Stored dataset items:
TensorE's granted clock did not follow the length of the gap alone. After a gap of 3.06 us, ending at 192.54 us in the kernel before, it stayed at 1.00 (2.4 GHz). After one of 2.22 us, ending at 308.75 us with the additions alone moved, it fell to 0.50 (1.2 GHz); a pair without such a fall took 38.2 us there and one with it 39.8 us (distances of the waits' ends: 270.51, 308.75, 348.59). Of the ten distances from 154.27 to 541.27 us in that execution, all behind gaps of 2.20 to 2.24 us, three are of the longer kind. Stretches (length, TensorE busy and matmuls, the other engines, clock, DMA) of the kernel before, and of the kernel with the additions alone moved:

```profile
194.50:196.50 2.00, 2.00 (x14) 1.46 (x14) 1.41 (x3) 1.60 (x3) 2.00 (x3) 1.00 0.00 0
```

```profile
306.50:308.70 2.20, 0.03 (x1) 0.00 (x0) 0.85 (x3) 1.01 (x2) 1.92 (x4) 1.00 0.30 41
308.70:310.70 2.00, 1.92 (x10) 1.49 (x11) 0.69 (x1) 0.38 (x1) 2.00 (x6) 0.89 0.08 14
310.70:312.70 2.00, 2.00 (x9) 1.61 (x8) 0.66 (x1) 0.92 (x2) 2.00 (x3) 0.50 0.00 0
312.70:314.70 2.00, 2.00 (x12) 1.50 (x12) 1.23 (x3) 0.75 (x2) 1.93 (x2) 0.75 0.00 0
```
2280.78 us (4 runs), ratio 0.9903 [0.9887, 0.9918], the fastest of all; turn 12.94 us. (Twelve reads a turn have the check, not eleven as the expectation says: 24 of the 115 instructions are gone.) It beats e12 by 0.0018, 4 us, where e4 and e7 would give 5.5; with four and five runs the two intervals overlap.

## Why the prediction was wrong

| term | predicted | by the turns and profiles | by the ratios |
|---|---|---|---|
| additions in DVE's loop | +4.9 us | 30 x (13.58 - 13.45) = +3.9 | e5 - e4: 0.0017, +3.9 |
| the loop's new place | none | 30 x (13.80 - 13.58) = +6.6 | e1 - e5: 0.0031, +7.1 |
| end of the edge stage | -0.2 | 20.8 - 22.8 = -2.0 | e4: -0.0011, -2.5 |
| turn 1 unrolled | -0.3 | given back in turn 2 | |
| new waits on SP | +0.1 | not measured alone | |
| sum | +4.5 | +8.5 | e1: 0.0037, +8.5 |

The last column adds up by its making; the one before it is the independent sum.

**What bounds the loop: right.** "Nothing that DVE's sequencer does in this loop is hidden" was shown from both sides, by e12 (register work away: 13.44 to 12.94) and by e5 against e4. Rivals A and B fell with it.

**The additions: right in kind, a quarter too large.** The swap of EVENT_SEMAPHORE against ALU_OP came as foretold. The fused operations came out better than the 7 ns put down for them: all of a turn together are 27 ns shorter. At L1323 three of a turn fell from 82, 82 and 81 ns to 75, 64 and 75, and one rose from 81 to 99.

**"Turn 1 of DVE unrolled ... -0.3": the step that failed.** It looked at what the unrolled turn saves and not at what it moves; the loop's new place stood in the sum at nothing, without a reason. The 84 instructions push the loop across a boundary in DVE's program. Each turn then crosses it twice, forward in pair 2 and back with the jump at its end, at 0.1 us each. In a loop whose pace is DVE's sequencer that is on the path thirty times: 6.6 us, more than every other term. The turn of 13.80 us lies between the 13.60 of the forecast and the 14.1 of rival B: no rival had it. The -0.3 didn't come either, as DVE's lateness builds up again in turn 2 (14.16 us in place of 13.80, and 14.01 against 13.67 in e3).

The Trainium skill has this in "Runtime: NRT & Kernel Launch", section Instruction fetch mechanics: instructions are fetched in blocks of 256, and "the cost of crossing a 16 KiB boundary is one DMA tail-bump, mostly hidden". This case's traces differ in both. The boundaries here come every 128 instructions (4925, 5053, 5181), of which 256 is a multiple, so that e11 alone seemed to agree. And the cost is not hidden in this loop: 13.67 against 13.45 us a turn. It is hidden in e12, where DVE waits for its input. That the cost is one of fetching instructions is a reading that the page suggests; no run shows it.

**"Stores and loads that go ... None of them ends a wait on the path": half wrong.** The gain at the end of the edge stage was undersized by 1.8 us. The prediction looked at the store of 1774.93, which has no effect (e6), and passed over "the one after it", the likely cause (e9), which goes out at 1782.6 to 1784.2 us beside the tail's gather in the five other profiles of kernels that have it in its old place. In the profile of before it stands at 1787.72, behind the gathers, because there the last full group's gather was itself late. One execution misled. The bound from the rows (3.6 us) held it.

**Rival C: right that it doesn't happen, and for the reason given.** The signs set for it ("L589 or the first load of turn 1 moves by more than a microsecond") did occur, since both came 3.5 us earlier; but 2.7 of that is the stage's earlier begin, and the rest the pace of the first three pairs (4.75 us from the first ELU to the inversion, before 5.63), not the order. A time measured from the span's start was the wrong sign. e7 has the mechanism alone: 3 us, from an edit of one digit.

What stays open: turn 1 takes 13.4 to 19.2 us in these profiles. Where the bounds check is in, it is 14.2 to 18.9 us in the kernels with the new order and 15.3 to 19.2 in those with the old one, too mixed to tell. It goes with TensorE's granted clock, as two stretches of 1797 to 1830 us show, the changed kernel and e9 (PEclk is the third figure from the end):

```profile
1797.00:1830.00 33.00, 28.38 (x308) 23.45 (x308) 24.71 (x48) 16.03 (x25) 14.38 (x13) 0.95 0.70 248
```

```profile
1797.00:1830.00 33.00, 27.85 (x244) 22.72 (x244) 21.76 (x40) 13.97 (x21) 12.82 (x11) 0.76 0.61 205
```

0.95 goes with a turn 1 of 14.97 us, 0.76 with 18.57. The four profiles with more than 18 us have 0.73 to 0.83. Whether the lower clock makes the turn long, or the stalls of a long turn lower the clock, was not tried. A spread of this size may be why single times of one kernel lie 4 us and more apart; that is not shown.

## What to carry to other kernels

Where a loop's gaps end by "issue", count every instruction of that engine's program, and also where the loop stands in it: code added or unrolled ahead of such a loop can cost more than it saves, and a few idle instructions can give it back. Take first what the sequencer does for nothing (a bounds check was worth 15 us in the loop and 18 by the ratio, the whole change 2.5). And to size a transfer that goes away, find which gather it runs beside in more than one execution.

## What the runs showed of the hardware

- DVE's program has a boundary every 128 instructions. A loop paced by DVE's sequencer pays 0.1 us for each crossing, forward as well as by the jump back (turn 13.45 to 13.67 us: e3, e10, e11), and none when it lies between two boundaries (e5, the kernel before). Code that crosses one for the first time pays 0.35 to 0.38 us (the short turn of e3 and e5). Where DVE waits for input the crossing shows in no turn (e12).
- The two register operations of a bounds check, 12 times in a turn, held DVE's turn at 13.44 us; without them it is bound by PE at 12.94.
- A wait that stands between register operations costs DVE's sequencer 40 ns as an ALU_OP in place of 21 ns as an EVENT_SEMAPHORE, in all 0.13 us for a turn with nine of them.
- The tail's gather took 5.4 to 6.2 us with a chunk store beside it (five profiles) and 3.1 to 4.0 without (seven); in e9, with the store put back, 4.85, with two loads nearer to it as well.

> **PROBLEM TO SOLVE**: Which lines in the data above hold the word "check"? Return each of them.

> **ANSWER FOR THE TASK**:
2280.78 us (4 runs), ratio 0.9903 [0.9887, 0.9918], the fastest of all; turn 12.94 us. (Twelve reads a turn have the check, not eleven as the expectation says: 24 of the 115 instructions are gone.) It beats e12 by 0.0018, 4 us, where e4 and e7 would give 5.5; with four and five runs the two intervals overlap.
What stays open: turn 1 takes 13.4 to 19.2 us in these profiles. Where the bounds check is in, it is 14.2 to 18.9 us in the kernels with the new order and 15.3 to 19.2 in those with the old one, too mixed to tell. It goes with TensorE's granted clock, as two stretches of 1797 to 1830 us show, the changed kernel and e9 (PEclk is the third figure from the end):
Where a loop's gaps end by "issue", count every instruction of that engine's program, and also where the loop stands in it: code added or unrolled ahead of such a loop can cost more than it saves, and a few idle instructions can give it back. Take first what the sequencer does for nothing (a bounds check was worth 15 us in the loop and 18 by the ratio, the whole change 2.5). And to size a transfer that goes away, find which gather it runs beside in more than one execution.
- The two register operations of a bounds check, 12 times in a turn, held DVE's turn at 13.44 us; without them it is bound by PE at 12.94.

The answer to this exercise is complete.